Выбрать главу

Возможно, оперативный офицер сектора скажет за утренним кофе одному из своих коллег:

- Вы слышали о том, что случилось вчера с ПК-141 (ибо даже посмертно он не станет «маленьким блиндажом в Тхоламе или Биньдонге, которым командовал сержант Дюпон»)? Вчера ночью его разгромили. «Моран» пролетел над ним сегодня утром и ничего не шевельнулось. Кроме того, по словам пилота, бойницы выглядели немного обугленными. Ну что же, пошлем танковый взвод посмотреть что к чему, навести порядок и забрать тела.

- Черт! Это уже третий блиндаж за месяц. Еще одна пушка 57-мм, два пулемета, гранаты и рация. Ханой будет чертовски недоволен.

И это все, что будет реквиемом по ПК-141. К тому же жизнь в доте 30х30 была сущим адом даже без боев; это означало сидеть в раскаленном, без притока свежего воздуха, постоянно сыром бетонном кубе, погруженным в зловоние собственных экскрементов, вдобавок к «ночным удобрениям», используемым крестьянами на окрестных рисовых полях; это означало есть изо дня в день однообразный паек FOM (французский эквивалент американских сухих пайков типа «C»), наспех разогретый на примусе – то есть, если кто-то потрудится его разогреть. Это означало что нужно днем вести патрулирование, косить траву вокруг секторов обстрела и заграждений вокруг колючей проволоки, а по ночам бодрствовать, прислушиваясь к подозрительному звону банок из-под пайков, висевших на колючей проволоке, в качестве предупреждающих звоночков. Они часто звенели под порывом ветра или из-за крысы, но в сотый или сто двадцатый раз, после нескольких месяцев затишья, они звонили по вьетминскому «добровольцу смерти», толкающему тротиловый заряд на длинном бамбуковом шесте под проволокой к стене дота. Если все будет сделано хорошо, только грохот может разорвать у людей внутри барабанные перепонки.
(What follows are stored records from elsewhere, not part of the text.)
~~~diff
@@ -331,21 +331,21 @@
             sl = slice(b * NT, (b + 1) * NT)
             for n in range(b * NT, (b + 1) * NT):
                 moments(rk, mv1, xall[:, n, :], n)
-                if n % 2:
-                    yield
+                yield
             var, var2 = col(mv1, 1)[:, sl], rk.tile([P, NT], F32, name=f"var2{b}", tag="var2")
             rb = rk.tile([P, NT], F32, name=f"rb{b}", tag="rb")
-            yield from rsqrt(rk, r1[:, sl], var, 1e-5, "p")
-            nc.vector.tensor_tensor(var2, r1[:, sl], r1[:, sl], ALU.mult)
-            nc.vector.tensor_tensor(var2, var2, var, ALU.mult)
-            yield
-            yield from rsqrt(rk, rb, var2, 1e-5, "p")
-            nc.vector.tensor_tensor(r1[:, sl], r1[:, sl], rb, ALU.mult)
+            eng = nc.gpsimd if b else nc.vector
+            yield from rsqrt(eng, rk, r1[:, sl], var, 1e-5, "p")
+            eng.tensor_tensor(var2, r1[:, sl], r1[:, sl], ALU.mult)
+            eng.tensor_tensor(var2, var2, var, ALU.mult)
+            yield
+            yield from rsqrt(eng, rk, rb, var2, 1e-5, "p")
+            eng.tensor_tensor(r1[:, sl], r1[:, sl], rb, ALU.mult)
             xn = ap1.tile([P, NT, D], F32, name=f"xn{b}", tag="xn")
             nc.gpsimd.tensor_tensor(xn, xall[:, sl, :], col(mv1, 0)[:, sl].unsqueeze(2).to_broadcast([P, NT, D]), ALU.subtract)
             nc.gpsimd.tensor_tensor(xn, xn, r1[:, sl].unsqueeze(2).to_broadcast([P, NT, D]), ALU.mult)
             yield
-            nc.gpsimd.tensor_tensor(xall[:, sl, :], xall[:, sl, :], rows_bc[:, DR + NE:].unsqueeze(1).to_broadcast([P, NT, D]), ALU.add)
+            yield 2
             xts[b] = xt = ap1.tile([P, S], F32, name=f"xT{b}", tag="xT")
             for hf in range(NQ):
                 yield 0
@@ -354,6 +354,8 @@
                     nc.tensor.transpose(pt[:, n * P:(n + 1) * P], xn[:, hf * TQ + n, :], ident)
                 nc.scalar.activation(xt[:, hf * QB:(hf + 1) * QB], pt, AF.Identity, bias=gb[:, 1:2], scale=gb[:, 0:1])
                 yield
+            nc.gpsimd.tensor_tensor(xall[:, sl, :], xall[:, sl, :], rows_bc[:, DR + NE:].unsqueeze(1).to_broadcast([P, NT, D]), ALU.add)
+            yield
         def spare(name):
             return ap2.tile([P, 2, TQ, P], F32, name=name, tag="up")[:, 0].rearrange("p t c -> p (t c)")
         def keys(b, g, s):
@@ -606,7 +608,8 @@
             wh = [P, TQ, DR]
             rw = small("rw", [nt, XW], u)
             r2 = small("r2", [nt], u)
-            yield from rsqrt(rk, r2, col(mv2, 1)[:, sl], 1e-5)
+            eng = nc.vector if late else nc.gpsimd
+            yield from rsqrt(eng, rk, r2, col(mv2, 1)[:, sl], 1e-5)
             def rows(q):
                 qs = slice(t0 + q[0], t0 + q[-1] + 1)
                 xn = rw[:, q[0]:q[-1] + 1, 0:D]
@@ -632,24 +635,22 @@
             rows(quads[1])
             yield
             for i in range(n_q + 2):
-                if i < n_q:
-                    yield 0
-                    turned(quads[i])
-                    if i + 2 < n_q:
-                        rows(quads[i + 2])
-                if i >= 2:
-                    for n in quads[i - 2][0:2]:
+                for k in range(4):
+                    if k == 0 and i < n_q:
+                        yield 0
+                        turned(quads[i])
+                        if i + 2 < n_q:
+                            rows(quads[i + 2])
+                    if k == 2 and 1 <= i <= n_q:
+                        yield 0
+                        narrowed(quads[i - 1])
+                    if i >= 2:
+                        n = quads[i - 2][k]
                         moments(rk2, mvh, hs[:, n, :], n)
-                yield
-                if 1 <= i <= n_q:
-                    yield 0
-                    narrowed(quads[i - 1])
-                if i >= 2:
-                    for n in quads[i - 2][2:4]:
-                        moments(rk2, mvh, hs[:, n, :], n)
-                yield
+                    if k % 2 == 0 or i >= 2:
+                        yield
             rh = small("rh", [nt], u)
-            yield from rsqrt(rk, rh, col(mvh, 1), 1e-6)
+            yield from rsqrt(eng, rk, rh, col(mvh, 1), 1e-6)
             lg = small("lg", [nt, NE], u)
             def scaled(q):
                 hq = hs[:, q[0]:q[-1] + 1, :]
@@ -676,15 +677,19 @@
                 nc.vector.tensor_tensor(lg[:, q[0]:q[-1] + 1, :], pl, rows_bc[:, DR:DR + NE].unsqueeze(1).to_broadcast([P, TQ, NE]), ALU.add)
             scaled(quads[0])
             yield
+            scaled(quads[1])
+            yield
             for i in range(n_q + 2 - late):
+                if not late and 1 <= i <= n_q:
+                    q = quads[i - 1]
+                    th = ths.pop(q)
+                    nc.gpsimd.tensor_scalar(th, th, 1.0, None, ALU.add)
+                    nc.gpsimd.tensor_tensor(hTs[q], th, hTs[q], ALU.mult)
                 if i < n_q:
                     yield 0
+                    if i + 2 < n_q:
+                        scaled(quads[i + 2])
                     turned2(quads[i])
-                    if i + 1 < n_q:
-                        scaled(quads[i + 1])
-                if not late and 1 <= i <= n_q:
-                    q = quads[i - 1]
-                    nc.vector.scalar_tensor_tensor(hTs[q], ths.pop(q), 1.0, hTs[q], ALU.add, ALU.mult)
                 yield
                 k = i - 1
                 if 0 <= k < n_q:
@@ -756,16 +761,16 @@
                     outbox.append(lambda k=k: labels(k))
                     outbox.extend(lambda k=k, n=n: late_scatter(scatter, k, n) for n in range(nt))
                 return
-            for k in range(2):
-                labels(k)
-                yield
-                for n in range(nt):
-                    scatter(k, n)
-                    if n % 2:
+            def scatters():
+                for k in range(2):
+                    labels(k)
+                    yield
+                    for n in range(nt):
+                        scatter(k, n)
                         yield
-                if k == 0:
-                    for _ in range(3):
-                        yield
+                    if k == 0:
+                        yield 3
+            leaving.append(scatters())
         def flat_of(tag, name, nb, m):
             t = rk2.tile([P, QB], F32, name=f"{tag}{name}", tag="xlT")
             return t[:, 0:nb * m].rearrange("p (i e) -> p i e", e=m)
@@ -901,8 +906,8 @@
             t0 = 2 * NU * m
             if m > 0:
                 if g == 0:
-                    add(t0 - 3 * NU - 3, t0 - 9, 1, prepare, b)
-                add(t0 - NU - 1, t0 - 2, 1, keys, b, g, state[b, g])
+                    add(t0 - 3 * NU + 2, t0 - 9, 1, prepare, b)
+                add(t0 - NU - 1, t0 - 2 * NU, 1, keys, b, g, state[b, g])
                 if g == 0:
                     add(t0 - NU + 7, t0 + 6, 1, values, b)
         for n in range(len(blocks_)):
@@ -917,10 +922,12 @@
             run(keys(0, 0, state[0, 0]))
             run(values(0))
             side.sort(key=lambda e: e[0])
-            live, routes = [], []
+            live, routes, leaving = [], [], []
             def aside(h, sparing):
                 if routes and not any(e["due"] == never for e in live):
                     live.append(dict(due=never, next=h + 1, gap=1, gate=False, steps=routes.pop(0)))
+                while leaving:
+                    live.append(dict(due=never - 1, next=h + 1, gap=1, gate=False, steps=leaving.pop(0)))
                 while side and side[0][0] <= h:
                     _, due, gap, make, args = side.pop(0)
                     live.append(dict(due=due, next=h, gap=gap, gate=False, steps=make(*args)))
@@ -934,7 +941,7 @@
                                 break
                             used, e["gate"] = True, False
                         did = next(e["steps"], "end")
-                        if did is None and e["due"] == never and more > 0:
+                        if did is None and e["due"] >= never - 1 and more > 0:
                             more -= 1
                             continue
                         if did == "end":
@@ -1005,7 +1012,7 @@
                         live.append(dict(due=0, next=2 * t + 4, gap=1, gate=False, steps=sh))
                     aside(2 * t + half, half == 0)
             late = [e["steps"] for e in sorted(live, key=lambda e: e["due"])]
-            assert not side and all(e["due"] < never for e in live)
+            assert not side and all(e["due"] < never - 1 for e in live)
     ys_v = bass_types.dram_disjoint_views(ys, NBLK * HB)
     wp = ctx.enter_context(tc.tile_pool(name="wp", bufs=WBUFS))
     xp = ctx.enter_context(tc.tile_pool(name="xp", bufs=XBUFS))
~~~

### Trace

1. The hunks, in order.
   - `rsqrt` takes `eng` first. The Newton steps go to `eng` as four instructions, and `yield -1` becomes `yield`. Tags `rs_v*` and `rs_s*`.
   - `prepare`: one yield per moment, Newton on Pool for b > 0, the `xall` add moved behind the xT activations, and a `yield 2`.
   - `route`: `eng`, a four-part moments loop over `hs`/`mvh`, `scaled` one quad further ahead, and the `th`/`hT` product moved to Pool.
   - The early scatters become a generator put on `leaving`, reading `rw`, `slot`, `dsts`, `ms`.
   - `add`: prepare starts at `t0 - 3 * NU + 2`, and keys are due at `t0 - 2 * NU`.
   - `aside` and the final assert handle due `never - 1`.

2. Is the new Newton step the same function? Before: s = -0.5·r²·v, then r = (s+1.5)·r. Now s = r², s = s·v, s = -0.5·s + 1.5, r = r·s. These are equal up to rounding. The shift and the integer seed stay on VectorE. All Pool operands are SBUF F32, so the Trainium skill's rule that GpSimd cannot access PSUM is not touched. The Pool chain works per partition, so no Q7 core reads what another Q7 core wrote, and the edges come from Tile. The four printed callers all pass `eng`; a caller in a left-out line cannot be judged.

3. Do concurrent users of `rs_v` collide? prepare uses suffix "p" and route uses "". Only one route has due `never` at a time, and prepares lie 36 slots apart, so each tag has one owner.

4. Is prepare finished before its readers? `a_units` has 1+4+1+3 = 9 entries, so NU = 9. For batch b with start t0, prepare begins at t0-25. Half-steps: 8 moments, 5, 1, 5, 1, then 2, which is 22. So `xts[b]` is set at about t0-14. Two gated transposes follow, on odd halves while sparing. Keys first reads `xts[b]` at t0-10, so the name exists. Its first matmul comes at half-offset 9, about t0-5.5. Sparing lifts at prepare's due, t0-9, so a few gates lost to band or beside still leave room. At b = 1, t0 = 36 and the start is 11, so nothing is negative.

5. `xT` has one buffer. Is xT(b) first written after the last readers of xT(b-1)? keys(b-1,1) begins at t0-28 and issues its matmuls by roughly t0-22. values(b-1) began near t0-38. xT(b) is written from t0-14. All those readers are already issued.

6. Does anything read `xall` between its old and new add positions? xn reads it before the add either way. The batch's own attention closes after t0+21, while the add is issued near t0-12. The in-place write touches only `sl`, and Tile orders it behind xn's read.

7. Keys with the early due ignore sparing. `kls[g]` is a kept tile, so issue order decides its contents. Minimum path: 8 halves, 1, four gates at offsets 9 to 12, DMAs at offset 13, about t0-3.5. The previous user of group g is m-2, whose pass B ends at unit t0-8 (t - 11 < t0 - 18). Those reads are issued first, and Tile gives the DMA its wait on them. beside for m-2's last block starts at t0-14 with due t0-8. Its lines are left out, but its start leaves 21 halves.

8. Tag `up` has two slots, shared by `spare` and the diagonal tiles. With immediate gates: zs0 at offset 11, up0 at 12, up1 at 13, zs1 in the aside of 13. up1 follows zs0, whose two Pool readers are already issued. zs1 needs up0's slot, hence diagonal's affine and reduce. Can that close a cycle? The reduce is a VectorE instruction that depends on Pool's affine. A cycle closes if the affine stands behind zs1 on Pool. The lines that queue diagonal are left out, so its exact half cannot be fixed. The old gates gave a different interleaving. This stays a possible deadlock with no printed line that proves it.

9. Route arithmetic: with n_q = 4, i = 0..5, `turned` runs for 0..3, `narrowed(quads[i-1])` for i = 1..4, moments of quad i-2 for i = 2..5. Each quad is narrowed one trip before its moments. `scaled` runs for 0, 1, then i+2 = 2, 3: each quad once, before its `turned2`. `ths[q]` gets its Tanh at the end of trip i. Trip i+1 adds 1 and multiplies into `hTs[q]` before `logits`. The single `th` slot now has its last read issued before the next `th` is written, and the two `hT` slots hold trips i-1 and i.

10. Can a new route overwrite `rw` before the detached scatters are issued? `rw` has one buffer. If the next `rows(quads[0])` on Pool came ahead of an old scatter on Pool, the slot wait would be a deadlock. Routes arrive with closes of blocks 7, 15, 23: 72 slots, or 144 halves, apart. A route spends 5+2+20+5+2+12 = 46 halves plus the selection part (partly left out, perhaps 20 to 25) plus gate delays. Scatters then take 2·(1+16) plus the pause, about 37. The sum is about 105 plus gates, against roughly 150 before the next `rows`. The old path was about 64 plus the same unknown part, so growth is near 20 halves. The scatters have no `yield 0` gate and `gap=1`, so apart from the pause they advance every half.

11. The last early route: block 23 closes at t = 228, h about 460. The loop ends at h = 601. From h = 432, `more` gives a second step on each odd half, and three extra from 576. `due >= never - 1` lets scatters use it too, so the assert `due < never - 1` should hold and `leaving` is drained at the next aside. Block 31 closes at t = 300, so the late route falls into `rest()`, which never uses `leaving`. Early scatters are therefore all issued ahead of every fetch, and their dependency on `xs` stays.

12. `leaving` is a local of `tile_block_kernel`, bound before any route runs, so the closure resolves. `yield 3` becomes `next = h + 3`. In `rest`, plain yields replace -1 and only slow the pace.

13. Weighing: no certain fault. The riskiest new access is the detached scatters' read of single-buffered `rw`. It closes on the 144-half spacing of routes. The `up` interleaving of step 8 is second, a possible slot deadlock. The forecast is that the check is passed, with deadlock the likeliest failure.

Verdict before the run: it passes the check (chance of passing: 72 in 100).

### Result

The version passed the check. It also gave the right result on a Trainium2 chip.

Или взрыв выведет из строя один из станковых пулеметов еще до начала боя; или удачный снаряд из базуки попадет в одну из амбразур и расчет блиндажа мгновенно погибнет в обжигающем взрыве их собственных ящиков с боеприпасами.

Но иногда, блиндажу везло; в нем вовремя услышали врага, отразили первый штурм и на время успокаивался в мрачной схватке, терпеливой смертельной игре под названием «Оборона блиндажа». У игры были свои четкие правила, одним из самых важных была ее продолжительность. Обычно она длилась семь часов, в зависимости от луны или времени года. Поскольку Вьетминь нападал на дот только в безлунные ночи или после захода луны, определенные периоды месяца и особенно длинные зимние ночи, были наиболее излюбленным временем для этой работы.

С другой стороны, Вьетминь знал, что французы придут на помощь своему посту вскоре после рассвета; с пехотой, если дороги были расчищены, с истребителями-бомбардировщиками в любом случае, когда они будут доступны. Пост прикрывали пушки или минометы соседних, более крупных фортов, или даже огромные 155-мм «Длинные Томы» одного из артиллерийских опорных пунктов, прикрывавших большую часть дельты. И если все пойдет хорошо, то первые снаряды начнут падать вокруг блиндажа уже через несколько минут после начала боя, корректируемые по рации из блиндажа; добавляя свое резкое «тумп-тумп» к стакатто собственного автоматического оружия дота и к взрывам вражеских базук и безоткатных орудий.

Расчет блиндажа будет сражаться в абсолютной кромешной тьме, так как свет внутри блиндала подсвечивает амбразуры для вьетов и ухудшает ночное зрение людей. Вспышки артиллерийских снарядов или вспышки их собственного оружия обеспечивали некоторую видимость снаружи. После нескольких минут интенсивного боя пороховой дым от собственного вооружения сделает воздух внутри бетонного куба почти непригодным для дыхания. Глаза начинали слезиться, а горло, и без того сдавленное от напряжения и страха, задыхается от недостатка чистого воздуха. И так продолжалось – часами.